Thanks for your reply.

On 2018/2/13 3:56, Gabriel Krisman Bertazi wrote:
> Gao Xiang <gaoxiang25@...wei.com> writes:
>
>> Could I express my opinion? I have working on case-insensitive sdcardfs
>> for months.
> Hi Gao,
>
> Thanks for helping out with this topic.
>
>> I think your problem is how we optimise a case-insensitive lookup on the
>> file system with a case-sensitive dcache (I mean d_add and no d_compare
>> and d_hash).
> Are d_compare and d_hash to be considered really disruptive
> performance-wise?  Even if they are only used when casefold/encoding
> support is enabled?  I don't see how we could better use the dcache
> without at least requiring these functions to handle CI cases.
I mean if both "Android" and "anDroid" exist in the same directory of 
on-disk ext4,
I could tend to make both "Android" and "anDroid" accessed by
the case-exact name lookup, otherwise do a case-insensitive lookup. eg. 
(my current implementation),
1. open("/mnt/anDroid", O_EXCL|O_CREAT)
2. open("/mnt/Android", O_EXCL|O_CREAT)
3. open("/mnt-ci/Android") --- exactly Android
4. open("/mnt-ci/anDroid") --- exactly anDroid
5. open("/mnt-ci/ANDROID") --- Android or anDroid, do a case-insensitive 
lookup.
6. unlink("/mnt-ci/Android") --- exactly Android
7. unlink("/mnt-ci/ANDROID") --- anDroid, do a case-insensitive lookup.

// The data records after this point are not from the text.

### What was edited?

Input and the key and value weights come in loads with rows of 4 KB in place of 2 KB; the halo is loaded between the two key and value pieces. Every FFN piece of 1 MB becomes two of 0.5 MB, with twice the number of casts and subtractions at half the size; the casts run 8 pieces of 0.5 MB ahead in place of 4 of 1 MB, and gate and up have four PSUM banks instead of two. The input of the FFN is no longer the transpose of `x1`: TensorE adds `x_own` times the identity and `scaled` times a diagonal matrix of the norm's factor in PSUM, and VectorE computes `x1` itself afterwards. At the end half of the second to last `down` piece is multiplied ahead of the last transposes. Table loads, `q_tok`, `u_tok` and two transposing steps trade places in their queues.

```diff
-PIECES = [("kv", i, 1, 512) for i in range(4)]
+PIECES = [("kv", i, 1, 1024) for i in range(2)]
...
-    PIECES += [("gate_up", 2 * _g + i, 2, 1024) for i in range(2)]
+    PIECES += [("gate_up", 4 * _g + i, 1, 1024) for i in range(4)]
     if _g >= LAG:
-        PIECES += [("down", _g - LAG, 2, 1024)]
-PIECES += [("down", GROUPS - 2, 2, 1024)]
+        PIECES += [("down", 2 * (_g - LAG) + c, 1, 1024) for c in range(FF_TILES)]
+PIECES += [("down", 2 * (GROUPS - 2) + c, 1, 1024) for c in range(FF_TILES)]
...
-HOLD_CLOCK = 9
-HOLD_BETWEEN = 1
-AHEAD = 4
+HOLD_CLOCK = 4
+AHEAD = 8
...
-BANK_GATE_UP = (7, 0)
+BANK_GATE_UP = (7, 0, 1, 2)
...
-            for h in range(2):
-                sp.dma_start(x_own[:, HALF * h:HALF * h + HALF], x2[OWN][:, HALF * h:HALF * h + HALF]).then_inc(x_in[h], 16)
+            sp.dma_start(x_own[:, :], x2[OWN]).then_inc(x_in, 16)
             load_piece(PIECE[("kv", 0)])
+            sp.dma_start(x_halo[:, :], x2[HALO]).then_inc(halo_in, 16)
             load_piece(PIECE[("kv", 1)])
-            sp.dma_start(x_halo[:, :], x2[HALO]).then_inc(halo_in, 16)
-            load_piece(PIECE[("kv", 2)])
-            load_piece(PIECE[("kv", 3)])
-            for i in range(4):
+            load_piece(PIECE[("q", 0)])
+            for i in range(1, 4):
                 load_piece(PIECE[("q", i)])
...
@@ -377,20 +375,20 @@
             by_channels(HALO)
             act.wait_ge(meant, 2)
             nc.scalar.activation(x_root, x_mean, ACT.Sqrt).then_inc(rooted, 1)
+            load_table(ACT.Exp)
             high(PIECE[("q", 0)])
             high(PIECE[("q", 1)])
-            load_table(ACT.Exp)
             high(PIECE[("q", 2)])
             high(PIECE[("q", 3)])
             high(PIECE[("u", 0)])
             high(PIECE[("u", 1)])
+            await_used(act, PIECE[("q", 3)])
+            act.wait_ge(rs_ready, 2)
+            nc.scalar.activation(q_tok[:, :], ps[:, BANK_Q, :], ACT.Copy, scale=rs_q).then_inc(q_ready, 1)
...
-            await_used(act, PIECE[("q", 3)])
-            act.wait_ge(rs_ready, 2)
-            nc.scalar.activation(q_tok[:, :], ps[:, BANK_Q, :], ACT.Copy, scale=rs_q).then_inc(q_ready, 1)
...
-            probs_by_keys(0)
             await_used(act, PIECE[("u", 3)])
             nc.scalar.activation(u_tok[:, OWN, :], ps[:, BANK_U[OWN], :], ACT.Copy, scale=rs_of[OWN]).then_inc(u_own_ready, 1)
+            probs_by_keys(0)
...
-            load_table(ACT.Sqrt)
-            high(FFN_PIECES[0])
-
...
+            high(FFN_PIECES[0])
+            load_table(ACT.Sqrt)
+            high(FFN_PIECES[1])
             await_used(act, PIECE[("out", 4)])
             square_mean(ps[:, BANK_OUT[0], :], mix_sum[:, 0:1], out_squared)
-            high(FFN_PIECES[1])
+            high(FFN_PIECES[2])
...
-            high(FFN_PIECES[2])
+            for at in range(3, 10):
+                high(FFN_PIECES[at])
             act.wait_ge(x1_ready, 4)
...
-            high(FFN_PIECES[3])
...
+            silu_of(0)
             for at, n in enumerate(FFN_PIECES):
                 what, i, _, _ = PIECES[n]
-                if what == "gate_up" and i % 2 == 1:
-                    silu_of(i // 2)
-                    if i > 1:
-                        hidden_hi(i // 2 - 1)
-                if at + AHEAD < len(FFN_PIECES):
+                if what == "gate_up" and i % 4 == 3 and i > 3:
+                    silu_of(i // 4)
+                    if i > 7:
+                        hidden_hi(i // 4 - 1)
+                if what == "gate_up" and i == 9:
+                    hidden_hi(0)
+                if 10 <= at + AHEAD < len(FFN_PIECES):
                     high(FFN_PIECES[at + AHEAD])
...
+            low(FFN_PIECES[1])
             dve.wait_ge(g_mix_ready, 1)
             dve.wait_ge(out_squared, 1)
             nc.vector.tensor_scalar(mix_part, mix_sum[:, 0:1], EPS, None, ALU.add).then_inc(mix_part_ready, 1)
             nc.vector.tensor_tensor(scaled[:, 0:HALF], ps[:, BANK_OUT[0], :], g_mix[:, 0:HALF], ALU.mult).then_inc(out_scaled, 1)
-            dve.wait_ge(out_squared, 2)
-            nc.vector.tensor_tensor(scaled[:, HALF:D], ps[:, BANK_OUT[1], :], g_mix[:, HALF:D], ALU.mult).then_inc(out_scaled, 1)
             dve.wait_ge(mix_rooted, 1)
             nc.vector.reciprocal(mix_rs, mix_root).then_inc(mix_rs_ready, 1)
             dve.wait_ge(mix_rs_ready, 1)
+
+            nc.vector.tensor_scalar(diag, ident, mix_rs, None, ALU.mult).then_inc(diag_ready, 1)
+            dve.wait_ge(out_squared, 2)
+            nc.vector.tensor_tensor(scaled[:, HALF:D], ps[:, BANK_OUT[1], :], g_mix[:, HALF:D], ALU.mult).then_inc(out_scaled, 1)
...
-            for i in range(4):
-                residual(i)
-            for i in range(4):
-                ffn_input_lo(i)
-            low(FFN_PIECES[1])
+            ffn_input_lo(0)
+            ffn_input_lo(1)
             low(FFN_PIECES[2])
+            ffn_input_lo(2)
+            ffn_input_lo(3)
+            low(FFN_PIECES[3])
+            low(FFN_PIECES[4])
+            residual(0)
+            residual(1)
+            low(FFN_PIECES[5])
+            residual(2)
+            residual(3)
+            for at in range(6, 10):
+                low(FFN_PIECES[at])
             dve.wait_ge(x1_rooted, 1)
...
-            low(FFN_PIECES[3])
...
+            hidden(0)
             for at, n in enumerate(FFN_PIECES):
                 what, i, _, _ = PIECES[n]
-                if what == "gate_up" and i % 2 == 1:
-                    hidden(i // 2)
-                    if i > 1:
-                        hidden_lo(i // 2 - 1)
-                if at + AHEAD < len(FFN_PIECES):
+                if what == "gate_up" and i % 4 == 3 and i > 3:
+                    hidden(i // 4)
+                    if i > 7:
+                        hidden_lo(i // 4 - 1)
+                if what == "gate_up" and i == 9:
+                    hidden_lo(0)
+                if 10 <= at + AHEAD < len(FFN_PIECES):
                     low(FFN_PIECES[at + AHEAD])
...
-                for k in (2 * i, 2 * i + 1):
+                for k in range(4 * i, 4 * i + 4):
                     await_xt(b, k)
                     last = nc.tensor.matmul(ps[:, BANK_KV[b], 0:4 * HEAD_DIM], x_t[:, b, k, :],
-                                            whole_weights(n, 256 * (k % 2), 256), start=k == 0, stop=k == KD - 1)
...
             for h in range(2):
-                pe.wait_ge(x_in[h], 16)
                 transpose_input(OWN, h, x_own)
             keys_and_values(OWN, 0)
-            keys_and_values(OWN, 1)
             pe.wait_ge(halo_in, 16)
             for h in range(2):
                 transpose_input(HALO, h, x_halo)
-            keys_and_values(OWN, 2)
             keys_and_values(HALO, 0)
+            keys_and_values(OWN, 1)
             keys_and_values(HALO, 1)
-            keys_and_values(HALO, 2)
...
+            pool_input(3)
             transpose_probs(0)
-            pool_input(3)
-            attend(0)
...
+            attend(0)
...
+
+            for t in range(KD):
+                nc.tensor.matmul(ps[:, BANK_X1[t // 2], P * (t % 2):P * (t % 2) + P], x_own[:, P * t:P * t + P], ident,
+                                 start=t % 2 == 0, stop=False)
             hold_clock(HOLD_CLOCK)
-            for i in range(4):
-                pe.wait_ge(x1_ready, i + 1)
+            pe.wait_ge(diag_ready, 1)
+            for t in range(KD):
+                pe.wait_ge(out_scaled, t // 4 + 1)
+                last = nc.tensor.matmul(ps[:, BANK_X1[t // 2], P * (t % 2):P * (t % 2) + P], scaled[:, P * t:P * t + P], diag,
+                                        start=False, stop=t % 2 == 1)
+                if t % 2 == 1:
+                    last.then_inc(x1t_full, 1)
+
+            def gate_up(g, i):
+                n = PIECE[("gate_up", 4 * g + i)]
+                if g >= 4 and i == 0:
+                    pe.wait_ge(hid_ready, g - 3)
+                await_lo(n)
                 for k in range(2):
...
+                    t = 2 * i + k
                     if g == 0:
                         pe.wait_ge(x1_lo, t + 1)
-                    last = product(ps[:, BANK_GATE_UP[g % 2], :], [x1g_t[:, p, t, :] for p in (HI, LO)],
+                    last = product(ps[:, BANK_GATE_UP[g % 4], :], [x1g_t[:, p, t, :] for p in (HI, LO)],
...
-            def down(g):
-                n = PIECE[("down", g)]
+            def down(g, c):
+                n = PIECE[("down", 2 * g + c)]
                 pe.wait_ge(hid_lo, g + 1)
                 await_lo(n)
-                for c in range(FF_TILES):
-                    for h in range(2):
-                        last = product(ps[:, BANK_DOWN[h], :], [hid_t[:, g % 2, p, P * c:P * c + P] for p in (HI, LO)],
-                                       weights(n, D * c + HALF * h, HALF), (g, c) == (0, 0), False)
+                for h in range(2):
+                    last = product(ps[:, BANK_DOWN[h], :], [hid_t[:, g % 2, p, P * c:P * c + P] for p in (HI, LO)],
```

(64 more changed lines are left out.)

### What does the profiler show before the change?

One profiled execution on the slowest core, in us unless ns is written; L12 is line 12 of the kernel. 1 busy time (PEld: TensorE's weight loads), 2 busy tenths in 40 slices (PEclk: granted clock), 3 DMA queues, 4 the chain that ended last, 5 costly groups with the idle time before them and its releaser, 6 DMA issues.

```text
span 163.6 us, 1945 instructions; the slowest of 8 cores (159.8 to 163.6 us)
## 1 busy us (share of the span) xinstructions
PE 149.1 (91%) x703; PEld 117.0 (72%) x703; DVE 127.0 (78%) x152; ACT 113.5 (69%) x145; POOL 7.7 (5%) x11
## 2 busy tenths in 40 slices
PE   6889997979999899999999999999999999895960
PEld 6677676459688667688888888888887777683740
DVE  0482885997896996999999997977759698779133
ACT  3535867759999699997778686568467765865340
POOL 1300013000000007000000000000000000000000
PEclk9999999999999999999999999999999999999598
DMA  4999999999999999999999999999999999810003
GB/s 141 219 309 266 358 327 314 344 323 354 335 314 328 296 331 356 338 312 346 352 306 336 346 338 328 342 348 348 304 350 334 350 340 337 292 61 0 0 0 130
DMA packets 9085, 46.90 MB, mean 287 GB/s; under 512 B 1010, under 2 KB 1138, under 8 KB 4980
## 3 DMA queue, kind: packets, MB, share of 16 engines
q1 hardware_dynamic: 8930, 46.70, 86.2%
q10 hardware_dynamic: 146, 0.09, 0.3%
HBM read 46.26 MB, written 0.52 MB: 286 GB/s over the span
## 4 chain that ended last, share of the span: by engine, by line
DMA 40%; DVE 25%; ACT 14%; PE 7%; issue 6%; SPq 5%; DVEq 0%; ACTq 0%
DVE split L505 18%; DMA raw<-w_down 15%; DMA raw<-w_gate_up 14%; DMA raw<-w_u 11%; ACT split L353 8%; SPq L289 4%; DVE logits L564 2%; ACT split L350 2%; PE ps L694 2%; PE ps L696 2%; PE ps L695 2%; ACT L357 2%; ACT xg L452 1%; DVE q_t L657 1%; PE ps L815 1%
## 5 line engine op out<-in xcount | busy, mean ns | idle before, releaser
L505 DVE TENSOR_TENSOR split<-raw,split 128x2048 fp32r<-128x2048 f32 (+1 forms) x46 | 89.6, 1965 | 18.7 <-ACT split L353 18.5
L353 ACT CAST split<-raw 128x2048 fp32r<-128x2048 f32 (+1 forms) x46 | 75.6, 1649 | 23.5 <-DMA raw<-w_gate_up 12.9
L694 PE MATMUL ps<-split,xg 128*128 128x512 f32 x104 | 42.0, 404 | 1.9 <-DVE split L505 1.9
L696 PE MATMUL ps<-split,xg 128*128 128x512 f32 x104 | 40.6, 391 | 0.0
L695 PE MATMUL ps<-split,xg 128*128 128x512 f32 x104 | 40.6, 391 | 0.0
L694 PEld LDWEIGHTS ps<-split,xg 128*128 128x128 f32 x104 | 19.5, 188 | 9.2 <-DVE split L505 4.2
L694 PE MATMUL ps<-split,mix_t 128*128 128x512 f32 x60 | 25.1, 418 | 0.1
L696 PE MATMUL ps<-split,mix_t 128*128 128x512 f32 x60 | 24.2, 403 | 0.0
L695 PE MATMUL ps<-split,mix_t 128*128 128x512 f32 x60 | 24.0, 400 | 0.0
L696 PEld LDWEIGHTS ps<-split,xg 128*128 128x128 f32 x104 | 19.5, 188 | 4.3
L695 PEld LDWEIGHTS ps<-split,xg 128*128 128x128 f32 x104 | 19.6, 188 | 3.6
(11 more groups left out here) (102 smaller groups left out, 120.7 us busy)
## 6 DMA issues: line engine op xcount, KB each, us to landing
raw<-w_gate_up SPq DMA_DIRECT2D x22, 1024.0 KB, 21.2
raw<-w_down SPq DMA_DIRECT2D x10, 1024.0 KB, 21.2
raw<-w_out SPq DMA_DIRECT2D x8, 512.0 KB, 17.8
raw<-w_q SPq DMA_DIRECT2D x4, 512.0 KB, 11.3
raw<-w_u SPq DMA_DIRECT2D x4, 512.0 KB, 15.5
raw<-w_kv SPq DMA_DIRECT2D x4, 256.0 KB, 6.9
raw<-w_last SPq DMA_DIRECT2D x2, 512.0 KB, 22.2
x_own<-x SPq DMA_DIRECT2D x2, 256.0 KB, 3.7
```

>> In that case, we could not trust the negative dentry when _creating_ a
>> case-insensitive file, for example:
>>     there exists "anDroid" on-disk, but ext4's in-memory dcache only has
>> the negative "Android", if we lookup "Android" we will get the
>> _negative_ dentry, but we _cannot_ create it since "anDroid" exists on
>> disk. In the create case, an on-disk _iterate_ (or readdir) is
>> necessary.
> In my previous email, I mentioned my current implementation ignores
> negative dentries and forces a ->lookup(), which walks over the disk
> entries.  (I had to add a fix to the creation path in the vfs-ms_casefold
> branch to exactly match that description, so you might have missed the
> updated version in that branch).
I am sorry, I haven't looked into your CI patch yet.

I decided to join in this topic because in the past months, I did some work
on the case-insensitive sdcardfs, and I just want to express my thoughts 
for this topic.

I don't know which level negative dentries you ignore, your 
case-insensitive negative dentries
or the original underlayfs(eg. ext4) case-sensitive negative dentries?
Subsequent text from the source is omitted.